BEGIN

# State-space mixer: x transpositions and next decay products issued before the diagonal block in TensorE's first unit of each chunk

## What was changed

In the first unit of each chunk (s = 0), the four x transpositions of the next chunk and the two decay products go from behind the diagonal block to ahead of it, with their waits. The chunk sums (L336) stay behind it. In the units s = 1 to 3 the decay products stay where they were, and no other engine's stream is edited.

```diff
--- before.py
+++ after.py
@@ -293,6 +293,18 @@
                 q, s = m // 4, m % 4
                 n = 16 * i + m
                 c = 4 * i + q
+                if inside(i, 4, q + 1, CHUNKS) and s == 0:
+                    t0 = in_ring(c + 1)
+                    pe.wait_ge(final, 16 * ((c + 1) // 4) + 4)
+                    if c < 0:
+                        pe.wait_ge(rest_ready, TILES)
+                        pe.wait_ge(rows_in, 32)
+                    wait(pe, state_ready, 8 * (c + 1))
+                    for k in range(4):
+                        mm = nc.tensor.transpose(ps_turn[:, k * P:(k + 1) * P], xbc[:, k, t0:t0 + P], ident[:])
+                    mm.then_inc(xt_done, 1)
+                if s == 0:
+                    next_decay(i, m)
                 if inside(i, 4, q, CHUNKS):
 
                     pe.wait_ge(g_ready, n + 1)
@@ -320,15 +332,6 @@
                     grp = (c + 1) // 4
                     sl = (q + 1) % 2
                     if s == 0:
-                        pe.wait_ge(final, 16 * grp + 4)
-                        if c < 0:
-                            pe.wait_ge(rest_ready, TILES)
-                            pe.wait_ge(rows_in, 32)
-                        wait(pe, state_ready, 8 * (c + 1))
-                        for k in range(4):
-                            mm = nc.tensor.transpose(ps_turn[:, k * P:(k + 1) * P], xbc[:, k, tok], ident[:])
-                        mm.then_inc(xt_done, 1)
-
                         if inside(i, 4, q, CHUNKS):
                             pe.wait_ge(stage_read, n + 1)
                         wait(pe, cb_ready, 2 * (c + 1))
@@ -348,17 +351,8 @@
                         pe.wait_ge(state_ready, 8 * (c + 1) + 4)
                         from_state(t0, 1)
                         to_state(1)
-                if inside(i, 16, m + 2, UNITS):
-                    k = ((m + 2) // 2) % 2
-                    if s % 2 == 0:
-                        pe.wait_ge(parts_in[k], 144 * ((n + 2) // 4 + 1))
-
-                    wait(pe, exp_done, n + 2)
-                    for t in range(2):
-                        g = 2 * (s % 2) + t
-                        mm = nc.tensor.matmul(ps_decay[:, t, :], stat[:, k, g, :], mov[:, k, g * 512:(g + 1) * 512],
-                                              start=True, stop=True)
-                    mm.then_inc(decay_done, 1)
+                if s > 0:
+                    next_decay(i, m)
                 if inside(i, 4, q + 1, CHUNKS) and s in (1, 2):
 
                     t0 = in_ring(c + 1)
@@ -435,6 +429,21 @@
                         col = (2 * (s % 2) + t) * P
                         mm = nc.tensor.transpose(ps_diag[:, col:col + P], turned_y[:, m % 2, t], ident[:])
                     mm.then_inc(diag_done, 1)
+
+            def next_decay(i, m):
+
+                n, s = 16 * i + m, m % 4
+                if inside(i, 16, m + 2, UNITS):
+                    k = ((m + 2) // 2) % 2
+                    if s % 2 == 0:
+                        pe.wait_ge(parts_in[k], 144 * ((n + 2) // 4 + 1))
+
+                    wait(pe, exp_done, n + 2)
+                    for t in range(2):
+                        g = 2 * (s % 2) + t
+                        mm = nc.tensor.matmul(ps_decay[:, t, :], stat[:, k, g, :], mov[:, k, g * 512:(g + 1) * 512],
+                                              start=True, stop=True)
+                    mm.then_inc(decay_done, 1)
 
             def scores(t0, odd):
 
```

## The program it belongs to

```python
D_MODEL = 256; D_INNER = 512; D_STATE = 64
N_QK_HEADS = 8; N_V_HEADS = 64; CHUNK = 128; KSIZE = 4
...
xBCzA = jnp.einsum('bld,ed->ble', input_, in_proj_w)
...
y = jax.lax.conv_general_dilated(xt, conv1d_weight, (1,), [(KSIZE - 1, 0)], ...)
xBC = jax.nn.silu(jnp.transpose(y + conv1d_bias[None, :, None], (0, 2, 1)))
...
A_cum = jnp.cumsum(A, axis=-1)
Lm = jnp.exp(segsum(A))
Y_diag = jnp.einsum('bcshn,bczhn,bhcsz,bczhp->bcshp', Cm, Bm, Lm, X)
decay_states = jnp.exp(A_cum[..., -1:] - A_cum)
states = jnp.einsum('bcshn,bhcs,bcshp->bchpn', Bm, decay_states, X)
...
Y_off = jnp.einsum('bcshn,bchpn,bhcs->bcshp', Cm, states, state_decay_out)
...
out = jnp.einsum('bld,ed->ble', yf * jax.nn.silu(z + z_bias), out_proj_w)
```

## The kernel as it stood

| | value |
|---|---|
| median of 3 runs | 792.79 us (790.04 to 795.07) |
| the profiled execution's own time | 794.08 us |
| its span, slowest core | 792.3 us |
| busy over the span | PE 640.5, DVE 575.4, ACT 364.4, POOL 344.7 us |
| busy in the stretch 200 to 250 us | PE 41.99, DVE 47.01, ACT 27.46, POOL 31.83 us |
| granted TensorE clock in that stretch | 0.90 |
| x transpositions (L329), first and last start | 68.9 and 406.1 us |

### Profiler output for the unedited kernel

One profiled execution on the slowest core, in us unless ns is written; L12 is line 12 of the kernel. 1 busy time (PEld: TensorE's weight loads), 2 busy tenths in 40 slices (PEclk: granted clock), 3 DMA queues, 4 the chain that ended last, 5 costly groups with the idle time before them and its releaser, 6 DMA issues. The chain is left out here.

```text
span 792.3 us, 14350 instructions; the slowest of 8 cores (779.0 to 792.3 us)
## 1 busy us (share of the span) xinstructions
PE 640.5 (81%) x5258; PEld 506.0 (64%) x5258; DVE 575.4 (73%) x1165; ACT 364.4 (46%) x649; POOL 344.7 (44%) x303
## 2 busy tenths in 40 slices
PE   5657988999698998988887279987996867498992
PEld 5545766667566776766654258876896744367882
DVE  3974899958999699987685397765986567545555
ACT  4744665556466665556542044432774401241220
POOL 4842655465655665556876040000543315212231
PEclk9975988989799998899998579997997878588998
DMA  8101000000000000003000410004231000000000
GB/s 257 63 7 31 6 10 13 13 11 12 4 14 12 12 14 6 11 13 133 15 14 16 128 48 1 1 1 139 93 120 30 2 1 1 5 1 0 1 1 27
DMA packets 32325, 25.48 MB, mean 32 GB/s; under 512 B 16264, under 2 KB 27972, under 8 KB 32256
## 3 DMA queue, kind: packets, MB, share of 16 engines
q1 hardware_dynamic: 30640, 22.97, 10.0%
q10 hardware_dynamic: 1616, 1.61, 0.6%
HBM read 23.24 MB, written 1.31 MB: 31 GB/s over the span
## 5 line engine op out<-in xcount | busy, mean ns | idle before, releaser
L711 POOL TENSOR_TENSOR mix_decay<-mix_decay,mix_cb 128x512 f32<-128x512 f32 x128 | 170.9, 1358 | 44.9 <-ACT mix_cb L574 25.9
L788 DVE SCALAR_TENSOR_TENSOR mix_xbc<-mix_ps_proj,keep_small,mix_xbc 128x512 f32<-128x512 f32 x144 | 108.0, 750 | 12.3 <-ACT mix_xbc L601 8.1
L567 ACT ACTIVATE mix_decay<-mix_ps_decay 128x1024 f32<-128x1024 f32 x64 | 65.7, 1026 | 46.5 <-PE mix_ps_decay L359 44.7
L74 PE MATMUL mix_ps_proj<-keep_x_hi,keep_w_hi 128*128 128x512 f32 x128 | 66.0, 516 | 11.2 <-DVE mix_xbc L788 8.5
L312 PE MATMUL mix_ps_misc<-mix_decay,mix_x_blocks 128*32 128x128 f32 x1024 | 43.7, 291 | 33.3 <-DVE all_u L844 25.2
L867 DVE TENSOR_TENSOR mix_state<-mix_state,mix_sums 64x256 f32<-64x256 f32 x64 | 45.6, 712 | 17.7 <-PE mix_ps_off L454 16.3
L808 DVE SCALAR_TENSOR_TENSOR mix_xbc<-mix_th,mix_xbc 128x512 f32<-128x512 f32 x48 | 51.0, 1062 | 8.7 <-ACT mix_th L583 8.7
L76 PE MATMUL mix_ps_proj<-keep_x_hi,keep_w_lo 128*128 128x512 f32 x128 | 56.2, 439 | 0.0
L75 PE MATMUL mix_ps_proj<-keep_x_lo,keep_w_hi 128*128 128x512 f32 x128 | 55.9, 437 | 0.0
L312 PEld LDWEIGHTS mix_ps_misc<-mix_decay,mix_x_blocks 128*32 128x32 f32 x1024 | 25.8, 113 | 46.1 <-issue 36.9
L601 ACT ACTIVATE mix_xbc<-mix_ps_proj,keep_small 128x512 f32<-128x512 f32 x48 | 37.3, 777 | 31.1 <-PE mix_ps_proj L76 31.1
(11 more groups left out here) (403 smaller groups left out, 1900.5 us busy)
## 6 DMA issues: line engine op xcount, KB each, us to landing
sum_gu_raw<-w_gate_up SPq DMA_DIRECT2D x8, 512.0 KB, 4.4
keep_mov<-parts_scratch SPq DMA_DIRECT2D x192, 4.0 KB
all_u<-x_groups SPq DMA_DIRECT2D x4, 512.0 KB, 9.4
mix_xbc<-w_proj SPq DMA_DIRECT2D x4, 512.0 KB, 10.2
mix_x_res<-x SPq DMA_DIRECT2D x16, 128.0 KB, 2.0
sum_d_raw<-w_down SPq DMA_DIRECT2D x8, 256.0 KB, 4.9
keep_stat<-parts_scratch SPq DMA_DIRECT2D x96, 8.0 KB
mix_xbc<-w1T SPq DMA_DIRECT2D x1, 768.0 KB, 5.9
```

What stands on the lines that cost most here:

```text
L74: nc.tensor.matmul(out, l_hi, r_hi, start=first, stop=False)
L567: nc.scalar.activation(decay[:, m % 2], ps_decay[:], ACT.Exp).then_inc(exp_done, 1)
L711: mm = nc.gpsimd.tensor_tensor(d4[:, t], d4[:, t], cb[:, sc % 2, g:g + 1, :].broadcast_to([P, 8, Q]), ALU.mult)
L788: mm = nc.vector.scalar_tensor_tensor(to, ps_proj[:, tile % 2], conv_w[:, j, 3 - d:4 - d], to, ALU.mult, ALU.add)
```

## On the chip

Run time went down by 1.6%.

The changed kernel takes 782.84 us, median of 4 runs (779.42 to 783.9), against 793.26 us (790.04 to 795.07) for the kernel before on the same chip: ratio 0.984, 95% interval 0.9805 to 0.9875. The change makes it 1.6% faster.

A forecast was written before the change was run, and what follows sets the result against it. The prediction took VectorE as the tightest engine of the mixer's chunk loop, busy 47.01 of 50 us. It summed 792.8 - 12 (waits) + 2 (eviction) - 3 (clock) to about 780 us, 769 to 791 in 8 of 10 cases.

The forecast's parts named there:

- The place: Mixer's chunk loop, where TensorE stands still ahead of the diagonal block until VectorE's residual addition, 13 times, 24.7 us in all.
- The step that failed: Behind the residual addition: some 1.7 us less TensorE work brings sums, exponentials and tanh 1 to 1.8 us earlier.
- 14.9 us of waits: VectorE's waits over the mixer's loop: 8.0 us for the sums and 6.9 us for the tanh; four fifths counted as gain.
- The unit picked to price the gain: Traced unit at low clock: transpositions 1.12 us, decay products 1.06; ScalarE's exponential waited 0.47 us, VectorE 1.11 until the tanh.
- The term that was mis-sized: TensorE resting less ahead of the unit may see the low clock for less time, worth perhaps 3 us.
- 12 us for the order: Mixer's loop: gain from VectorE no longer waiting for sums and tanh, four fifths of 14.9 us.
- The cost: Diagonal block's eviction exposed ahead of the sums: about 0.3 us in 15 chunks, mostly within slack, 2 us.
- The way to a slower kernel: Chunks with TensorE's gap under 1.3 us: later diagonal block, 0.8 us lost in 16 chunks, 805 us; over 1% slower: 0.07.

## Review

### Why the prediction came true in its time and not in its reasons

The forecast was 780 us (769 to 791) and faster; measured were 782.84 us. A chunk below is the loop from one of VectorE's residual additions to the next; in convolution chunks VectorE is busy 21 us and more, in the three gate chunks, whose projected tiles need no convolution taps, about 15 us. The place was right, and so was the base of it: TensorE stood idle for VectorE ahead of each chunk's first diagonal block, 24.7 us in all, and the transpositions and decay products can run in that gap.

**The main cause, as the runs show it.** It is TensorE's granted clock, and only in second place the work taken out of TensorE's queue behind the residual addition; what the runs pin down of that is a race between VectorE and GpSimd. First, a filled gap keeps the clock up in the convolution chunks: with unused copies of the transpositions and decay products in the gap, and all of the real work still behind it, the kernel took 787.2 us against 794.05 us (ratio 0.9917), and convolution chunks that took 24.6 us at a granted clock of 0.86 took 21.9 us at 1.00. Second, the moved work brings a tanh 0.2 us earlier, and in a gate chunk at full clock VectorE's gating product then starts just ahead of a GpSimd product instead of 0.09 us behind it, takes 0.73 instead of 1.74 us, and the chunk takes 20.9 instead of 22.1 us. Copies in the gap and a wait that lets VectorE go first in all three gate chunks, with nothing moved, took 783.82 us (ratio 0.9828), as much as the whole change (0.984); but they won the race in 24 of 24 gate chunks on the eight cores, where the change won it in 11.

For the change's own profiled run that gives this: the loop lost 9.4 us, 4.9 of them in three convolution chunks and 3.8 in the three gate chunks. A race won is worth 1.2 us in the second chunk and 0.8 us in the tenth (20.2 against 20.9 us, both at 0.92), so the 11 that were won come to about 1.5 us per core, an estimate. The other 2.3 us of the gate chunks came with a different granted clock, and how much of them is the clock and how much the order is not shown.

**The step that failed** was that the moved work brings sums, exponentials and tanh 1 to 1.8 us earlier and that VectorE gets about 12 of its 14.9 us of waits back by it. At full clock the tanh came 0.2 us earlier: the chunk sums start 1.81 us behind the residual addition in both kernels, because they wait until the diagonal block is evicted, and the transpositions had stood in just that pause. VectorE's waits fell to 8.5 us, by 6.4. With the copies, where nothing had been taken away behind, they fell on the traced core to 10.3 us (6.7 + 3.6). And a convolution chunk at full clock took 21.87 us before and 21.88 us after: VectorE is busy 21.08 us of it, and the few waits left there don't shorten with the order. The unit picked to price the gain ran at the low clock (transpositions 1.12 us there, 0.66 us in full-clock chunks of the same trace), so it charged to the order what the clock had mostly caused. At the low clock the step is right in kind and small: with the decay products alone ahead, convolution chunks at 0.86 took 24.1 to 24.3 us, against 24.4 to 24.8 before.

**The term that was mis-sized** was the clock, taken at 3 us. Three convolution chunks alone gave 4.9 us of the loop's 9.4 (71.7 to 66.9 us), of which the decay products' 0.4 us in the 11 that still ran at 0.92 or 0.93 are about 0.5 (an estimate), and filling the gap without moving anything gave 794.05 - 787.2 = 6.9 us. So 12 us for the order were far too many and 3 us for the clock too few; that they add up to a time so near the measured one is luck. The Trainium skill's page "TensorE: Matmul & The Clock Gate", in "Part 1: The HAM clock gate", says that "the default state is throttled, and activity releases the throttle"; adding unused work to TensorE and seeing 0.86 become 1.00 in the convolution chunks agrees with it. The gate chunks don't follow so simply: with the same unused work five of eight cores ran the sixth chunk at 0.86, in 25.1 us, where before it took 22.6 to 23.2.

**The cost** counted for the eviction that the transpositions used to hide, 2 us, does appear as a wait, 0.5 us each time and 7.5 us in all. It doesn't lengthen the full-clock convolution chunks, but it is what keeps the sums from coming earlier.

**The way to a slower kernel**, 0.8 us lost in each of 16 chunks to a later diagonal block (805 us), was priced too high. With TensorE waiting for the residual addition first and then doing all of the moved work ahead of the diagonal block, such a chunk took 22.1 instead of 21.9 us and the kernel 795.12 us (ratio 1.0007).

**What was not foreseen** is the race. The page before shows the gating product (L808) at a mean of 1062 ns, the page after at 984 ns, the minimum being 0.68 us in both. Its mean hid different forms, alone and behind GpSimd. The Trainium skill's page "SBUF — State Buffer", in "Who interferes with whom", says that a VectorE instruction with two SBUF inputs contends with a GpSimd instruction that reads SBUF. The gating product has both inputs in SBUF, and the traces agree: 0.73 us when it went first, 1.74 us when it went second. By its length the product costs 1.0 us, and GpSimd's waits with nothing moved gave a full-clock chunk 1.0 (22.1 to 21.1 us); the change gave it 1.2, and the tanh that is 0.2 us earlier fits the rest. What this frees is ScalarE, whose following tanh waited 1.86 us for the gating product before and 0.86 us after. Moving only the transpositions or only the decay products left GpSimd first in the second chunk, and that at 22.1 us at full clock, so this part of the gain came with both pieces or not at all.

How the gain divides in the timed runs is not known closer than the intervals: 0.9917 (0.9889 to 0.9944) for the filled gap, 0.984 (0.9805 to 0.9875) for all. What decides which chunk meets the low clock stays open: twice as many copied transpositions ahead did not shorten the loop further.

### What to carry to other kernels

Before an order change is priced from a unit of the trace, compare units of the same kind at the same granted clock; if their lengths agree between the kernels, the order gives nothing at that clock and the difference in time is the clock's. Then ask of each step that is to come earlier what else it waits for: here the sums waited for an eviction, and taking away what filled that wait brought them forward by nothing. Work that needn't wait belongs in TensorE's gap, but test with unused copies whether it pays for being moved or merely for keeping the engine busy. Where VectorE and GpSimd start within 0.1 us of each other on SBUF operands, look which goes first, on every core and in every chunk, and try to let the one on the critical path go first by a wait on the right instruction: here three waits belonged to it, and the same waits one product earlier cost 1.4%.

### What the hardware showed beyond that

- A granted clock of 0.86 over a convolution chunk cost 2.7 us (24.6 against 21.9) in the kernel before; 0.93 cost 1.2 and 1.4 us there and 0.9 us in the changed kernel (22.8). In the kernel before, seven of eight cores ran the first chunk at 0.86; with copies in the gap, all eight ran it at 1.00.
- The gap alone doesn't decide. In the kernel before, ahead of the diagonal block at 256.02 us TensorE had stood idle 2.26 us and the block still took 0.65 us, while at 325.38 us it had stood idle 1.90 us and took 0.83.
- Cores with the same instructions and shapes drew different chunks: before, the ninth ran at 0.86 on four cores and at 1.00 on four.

END

> [TASK PROMPT]: The lines to retype run from the start of the entries through the line containing "## What was changed"; reproduce them exactly and add nothing.

> [TASK SOLUTION]:
# State-space mixer: x transpositions and next decay products issued before the diagonal block in TensorE's first unit of each chunk

## What was changed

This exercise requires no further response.